Although these businesses had ample offices and laboratories, they often disposed of their materials in unregistered locations. French used a privately owned farm in Scarborough, not far from his businesses in downtown Toronto, where radioactive ash could be quietly buried or stored in barrels.
When the growing city expropriated the farm in 1953, French transferred the operation to his private estate in Caledon East, the future home of the Stewarts. The remnants of the old installations there, along with family records detailing the decades-long effort to clean up the land, all indicate that the land was home to a similar incinerator.
French sold most of his businesses around 1969 as well as the Caledon East property to a third party in the early 1970s. A few years later, the Stewarts bought the land and only learned of the looming threat beneath their feet when a second government investigation began in the 1970s. A photographer in a downtown Toronto office had discovered that their film was fogging. It turned out that the property was contaminated by French’s work and the ensuing investigation identified the other contaminated properties, including the Scarborough farm—by then a subdivision—and the Stewarts’ estate in Caledon East.
The story of the Scarborough farm made headlines a few years later when George Heighington, a teacher living in a home on top of the contaminated land, rallied his neighbours to successfully sue the Ontario government for negligence. Frank Giorno dedicated his journalism graduation project to the Scarborough contamination.
Reached by phone, he recalled his interview with French in 1980, conducted for an article in the Globe and Mail: “With another student, we went to see him at his home pretending to ask him about his commitment to cancer.
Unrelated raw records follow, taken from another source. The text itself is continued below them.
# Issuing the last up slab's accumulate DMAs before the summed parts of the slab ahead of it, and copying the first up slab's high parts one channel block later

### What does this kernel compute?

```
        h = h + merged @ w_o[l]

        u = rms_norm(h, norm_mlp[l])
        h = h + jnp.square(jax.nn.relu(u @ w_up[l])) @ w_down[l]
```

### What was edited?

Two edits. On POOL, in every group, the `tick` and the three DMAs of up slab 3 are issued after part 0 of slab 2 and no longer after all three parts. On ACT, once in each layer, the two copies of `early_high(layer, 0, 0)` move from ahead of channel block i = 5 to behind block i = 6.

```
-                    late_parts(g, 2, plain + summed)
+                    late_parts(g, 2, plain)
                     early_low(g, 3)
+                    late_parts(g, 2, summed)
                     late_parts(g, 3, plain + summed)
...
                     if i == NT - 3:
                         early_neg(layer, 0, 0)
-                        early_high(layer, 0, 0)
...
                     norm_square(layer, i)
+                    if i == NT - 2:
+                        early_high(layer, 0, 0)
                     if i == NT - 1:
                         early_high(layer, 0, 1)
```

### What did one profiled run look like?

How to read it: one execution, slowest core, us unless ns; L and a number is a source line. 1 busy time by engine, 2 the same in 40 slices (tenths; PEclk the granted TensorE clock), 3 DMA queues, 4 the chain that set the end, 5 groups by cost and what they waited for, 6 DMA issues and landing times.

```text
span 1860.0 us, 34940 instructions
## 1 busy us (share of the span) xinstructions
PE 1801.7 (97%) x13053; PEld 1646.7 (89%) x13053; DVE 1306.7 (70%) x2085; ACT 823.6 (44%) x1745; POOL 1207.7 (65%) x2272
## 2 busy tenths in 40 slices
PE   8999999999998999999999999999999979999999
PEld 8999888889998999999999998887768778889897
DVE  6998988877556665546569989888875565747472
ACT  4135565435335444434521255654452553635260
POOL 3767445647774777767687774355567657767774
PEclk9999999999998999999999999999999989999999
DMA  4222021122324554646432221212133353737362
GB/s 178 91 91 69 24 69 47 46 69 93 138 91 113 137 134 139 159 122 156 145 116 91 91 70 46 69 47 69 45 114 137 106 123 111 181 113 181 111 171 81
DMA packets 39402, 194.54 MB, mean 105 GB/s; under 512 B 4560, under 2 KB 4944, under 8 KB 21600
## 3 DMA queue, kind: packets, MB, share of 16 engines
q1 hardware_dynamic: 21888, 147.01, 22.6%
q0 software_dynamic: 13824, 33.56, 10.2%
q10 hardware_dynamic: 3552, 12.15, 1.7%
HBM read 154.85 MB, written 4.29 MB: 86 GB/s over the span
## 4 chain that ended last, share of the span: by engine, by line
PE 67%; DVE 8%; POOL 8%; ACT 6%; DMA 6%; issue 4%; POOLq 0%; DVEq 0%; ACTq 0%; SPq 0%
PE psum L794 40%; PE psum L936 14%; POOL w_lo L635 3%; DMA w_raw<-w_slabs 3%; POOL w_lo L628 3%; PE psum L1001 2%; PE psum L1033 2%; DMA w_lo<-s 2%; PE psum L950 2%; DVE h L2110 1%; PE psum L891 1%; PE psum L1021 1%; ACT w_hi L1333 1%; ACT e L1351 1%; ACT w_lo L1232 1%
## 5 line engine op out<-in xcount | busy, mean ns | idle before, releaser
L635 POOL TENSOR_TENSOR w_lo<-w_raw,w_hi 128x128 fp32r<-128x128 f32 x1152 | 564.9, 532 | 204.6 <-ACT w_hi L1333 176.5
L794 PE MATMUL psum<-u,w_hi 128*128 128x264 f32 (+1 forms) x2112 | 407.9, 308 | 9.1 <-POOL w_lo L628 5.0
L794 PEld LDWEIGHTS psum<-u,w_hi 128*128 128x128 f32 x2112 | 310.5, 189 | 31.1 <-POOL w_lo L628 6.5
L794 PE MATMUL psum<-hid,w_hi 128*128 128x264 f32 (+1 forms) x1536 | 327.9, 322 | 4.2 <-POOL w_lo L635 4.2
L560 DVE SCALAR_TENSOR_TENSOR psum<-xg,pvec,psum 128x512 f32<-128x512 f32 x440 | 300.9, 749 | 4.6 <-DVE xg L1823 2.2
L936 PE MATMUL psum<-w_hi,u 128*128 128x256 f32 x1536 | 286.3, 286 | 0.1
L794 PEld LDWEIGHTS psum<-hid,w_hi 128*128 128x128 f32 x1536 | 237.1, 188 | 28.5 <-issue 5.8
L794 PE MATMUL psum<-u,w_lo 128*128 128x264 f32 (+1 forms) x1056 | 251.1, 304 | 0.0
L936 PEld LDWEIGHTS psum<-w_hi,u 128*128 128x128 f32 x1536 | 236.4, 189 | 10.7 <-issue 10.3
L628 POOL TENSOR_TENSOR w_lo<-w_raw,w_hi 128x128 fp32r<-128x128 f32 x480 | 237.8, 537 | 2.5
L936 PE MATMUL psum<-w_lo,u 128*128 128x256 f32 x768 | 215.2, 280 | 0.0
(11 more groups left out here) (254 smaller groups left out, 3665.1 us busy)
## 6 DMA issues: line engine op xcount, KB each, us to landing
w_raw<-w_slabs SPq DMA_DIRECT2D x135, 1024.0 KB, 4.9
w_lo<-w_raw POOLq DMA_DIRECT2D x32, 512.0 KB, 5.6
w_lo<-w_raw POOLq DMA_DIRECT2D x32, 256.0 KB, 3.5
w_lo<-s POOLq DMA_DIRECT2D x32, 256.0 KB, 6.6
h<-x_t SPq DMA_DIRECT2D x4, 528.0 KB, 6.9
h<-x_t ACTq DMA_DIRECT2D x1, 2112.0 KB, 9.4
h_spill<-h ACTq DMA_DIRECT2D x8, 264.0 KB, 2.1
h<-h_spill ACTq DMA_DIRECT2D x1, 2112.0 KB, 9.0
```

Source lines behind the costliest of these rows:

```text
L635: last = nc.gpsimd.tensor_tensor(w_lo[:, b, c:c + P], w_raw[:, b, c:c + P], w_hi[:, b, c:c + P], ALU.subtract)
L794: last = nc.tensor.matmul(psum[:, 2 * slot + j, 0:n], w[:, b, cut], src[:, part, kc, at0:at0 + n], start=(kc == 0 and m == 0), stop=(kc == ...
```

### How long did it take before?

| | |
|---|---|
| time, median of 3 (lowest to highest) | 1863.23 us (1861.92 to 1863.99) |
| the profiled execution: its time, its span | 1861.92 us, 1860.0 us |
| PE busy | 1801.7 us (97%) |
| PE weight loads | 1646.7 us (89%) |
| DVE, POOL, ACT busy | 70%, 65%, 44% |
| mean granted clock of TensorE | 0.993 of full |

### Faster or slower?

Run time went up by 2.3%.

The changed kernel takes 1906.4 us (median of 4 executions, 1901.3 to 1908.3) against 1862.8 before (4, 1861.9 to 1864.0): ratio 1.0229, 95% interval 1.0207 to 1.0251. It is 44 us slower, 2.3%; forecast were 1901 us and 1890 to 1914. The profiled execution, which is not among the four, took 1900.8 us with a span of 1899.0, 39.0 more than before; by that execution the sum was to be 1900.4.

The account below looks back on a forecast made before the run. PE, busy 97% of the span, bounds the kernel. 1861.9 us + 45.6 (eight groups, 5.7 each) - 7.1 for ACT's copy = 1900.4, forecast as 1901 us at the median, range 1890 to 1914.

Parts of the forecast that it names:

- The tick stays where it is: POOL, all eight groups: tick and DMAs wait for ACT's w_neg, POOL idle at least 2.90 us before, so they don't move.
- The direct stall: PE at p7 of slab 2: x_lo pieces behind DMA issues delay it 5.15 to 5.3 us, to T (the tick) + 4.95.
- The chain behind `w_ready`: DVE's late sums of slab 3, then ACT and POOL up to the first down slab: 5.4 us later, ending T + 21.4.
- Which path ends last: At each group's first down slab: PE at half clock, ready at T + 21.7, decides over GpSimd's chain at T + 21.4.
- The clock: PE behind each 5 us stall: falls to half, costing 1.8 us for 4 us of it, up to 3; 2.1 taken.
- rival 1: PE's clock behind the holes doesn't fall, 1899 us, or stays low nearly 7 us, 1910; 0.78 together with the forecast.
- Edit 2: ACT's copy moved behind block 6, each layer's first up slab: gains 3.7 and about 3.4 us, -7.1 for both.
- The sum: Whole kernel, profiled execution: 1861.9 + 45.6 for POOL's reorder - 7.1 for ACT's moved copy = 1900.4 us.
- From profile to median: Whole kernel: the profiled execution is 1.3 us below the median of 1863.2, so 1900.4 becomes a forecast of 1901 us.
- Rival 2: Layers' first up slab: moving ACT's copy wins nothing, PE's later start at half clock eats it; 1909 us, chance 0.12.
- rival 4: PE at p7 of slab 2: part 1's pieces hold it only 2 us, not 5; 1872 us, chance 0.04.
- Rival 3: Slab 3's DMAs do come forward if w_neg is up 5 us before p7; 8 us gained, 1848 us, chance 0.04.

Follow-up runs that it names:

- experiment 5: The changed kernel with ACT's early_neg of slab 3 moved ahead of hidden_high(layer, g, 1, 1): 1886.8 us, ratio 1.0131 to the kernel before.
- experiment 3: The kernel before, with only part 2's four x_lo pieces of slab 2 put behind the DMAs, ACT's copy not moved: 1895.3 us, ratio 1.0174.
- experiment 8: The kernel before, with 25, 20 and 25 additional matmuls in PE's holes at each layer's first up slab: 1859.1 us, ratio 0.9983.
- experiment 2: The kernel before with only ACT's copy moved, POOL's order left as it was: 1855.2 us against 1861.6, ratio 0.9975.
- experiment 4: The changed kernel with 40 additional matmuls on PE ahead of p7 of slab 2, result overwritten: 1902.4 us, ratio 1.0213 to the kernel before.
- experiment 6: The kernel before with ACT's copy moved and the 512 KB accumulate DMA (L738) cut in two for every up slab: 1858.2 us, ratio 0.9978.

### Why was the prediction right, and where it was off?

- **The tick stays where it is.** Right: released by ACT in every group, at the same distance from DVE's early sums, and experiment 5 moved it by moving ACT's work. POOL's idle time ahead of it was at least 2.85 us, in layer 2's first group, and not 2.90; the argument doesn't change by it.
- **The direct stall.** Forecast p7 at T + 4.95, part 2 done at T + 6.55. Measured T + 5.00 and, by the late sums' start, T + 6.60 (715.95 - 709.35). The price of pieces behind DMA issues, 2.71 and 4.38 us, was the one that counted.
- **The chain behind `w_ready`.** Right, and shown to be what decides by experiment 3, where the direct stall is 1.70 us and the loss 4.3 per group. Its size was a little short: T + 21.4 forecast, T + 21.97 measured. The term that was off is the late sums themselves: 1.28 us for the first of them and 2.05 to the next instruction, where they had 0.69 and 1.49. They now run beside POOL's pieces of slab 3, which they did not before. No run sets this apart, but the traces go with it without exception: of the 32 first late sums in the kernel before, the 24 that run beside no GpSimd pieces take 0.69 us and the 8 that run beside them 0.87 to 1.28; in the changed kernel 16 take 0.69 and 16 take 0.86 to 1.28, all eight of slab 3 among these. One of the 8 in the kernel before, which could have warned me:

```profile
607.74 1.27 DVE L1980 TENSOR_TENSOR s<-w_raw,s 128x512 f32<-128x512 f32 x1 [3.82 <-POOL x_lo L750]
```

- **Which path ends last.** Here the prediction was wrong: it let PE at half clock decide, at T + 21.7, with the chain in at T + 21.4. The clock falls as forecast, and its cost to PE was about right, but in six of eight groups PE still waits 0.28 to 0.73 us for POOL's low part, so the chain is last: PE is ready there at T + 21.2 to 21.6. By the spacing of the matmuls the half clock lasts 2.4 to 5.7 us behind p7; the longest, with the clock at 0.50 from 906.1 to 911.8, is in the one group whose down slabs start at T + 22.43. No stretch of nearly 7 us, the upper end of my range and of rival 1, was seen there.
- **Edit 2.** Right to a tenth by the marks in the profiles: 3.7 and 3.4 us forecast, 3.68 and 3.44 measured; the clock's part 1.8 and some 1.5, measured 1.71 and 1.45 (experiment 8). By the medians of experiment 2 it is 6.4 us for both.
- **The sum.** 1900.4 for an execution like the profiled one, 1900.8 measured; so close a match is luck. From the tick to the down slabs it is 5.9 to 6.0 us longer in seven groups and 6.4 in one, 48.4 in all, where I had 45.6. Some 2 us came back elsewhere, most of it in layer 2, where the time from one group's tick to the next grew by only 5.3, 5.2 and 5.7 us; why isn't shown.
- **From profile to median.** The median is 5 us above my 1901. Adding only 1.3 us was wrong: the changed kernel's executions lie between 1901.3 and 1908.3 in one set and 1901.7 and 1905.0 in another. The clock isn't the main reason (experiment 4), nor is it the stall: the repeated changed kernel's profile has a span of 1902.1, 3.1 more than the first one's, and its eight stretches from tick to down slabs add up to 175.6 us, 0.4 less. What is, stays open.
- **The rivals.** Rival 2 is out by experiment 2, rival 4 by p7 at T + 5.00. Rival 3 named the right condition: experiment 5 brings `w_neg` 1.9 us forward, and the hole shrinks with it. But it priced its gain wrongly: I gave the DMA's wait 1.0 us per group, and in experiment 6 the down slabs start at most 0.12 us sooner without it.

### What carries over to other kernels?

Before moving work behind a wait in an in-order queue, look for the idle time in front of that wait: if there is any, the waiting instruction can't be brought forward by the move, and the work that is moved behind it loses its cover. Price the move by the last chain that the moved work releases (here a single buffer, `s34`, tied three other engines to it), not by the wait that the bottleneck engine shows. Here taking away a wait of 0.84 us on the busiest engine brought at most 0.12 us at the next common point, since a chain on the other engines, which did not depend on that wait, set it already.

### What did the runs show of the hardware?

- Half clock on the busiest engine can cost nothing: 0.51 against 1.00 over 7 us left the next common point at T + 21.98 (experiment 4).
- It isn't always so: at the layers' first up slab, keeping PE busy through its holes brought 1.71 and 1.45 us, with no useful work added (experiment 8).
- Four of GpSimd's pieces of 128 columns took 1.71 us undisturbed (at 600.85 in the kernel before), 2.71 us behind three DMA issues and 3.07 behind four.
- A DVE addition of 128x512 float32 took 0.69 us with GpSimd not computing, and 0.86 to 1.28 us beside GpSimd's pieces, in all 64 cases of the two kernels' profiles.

Initially, he greeted us warmly. When we started asking about the damage caused by his businesses, he flew into a terrible rage and threw us out of his house.” The Scarborough property was eventually decontaminated. Truckloads of soil were carted away to Chalk River. Work also started in Caledon East, at a lower intensity.
Canadian Nuclear Laboratories tells us that such sites are “historic low-level radioactive waste.” This type of waste “is the result of past practices, which are no longer considered acceptable by today’s standards, and the Government of Canada has taken responsibility for it, as the current owner cannot reasonably be held liable,” a spokesperson said, assuring that it “poses little or no risk to health and the environment in its current form.”
Canadian Nuclear Laboratories continues to monitor the Stewart property and find new “hotspots.” Stewart had once hoped to build a house on top of a green hill with a beautiful view but resigned himself to the fact that it would never happen. Today, there is some hope. Based on latest surveys, Canadian Nuclear Laboratories says they could excavate a full metre of soil off the top of the hill and store it in secure containers on site until a new storage facility in Chalk River is completed. If they discover no further radiation, it is likely safe to build at the location. This quiet hill in Caledon East stands as a testament to our past naivety about the dangers of radiation.